> EXERCISE DESCRIPTION: Both the line with "32 * q + 32)" and the line with "-184,7 +197,18 @@" in the records below must appear in the output, along with every line between them, exactly and with nothing added.

> RECORDED DATA:

........

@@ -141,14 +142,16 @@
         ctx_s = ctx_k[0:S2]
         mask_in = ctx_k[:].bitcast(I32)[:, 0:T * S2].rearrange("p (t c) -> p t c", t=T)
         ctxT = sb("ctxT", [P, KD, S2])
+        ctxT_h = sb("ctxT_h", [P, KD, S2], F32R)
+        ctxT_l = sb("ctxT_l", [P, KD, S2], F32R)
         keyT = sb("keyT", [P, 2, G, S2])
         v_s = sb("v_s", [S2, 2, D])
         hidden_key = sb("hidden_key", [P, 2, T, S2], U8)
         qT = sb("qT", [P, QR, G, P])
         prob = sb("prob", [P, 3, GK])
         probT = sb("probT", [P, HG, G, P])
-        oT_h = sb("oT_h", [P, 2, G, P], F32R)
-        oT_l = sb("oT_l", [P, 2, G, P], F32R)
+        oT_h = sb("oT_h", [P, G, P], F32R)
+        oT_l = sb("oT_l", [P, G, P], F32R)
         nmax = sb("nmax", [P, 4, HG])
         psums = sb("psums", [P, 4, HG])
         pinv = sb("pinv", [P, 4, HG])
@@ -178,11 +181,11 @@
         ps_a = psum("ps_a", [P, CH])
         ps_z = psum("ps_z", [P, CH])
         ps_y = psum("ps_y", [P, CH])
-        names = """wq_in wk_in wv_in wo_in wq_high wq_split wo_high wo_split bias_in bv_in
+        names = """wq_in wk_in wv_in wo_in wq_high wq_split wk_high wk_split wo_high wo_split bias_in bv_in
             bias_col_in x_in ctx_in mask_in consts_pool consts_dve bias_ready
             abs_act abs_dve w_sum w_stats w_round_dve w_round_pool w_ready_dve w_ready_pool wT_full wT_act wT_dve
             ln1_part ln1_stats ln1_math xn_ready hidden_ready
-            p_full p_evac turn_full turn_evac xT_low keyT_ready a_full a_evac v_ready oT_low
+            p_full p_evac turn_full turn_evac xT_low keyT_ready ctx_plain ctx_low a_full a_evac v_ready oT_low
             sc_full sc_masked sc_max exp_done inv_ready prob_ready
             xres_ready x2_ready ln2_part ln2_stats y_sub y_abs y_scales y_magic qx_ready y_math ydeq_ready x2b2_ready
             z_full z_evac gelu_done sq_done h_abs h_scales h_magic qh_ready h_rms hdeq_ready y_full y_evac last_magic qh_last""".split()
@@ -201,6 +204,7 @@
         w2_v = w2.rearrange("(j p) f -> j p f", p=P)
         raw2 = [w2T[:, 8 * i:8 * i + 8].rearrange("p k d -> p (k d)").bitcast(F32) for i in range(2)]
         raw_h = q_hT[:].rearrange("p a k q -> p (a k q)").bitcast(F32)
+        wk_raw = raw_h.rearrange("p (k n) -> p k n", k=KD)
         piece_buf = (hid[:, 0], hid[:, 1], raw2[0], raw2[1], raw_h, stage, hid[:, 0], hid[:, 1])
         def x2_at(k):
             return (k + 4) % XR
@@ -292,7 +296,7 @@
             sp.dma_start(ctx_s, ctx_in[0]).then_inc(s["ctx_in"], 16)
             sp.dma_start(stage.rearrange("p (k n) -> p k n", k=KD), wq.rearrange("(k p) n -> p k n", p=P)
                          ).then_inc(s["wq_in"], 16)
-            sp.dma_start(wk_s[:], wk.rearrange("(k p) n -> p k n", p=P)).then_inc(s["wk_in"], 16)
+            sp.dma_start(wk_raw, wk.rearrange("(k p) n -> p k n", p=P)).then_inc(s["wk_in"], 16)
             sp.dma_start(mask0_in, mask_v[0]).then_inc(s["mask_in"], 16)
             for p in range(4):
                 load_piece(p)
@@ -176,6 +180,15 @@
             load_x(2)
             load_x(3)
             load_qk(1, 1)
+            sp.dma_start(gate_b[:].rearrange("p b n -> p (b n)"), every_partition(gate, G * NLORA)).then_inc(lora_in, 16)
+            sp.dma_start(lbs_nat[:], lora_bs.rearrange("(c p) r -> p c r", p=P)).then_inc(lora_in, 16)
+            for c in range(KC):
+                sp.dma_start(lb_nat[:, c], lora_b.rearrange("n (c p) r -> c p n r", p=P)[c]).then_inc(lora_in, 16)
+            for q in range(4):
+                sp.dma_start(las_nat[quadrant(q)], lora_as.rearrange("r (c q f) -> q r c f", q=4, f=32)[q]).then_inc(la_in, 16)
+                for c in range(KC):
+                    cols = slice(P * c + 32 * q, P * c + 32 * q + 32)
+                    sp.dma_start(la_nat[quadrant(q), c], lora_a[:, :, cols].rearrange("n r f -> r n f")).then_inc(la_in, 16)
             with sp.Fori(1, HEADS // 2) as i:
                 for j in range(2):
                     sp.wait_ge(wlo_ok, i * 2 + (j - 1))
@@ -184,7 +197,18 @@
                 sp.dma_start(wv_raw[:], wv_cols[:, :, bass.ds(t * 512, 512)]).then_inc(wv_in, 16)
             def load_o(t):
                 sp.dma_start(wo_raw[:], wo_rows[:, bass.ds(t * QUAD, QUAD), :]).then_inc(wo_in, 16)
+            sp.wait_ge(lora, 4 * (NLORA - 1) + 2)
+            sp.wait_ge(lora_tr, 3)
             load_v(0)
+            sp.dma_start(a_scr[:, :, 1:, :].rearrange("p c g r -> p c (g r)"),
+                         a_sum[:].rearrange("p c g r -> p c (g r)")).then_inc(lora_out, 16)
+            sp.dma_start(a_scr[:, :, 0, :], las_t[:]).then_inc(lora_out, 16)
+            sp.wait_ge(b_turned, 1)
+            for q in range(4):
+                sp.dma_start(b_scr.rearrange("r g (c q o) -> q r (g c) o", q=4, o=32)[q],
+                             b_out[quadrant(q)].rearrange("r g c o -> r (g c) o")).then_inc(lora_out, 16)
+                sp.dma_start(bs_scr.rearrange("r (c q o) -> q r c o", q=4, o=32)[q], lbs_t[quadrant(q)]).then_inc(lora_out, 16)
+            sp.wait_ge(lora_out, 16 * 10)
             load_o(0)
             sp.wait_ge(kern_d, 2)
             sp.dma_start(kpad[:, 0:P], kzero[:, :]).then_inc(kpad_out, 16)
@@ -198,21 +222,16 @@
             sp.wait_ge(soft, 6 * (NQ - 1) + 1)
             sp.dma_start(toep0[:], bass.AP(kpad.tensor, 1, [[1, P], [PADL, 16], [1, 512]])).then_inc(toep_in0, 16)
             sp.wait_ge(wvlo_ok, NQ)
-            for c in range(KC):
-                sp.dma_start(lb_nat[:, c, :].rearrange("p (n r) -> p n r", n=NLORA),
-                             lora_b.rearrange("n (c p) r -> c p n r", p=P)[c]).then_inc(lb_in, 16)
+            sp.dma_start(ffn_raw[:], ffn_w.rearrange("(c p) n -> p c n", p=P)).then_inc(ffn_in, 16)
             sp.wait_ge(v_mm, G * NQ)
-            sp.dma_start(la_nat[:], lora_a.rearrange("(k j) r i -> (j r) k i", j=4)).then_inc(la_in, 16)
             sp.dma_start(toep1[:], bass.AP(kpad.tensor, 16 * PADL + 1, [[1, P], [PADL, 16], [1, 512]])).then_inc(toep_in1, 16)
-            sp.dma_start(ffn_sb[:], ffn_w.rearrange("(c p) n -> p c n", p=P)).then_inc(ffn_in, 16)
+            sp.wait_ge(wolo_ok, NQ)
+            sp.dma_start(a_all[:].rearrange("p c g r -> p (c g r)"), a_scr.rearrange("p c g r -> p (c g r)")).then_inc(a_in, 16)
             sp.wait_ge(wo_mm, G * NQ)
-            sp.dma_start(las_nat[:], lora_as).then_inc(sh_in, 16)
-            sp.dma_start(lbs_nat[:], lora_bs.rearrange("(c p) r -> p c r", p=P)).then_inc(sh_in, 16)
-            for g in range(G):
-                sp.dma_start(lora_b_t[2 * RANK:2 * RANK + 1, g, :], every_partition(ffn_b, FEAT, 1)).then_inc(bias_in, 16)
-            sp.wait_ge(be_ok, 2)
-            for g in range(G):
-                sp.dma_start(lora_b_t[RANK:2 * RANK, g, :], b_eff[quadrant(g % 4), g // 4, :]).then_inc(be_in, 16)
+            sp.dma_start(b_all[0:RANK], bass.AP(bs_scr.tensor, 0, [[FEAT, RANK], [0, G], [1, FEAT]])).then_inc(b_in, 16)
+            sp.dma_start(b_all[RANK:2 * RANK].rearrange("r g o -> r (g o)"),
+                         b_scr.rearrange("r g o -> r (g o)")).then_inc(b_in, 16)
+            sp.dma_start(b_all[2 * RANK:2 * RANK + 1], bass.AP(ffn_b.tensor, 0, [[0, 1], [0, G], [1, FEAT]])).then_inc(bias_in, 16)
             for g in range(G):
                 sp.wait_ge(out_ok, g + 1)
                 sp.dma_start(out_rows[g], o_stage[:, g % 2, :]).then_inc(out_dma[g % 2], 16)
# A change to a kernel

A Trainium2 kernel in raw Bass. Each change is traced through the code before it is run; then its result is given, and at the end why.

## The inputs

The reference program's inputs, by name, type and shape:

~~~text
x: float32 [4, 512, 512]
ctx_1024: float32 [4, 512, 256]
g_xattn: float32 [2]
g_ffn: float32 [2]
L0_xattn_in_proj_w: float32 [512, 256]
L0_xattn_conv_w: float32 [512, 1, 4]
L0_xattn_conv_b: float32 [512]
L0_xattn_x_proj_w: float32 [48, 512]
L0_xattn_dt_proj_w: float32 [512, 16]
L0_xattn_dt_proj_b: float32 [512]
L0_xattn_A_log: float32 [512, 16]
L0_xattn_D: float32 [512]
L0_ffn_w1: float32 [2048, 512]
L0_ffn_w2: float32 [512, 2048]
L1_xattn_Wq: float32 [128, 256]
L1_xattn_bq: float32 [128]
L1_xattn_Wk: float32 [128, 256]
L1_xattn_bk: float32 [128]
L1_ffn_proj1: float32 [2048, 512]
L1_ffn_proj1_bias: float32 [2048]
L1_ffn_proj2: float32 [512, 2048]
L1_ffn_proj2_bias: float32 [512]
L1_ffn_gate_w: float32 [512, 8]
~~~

........

> WRITTEN ANSWER:
+                    cols = slice(P * c + 32 * q, P * c + 32 * q + 32)
+                    sp.dma_start(la_nat[quadrant(q), c], lora_a[:, :, cols].rearrange("n r f -> r n f")).then_inc(la_in, 16)
             with sp.Fori(1, HEADS // 2) as i:
                 for j in range(2):
                     sp.wait_ge(wlo_ok, i * 2 + (j - 1))
@@ -184,7 +197,18 @@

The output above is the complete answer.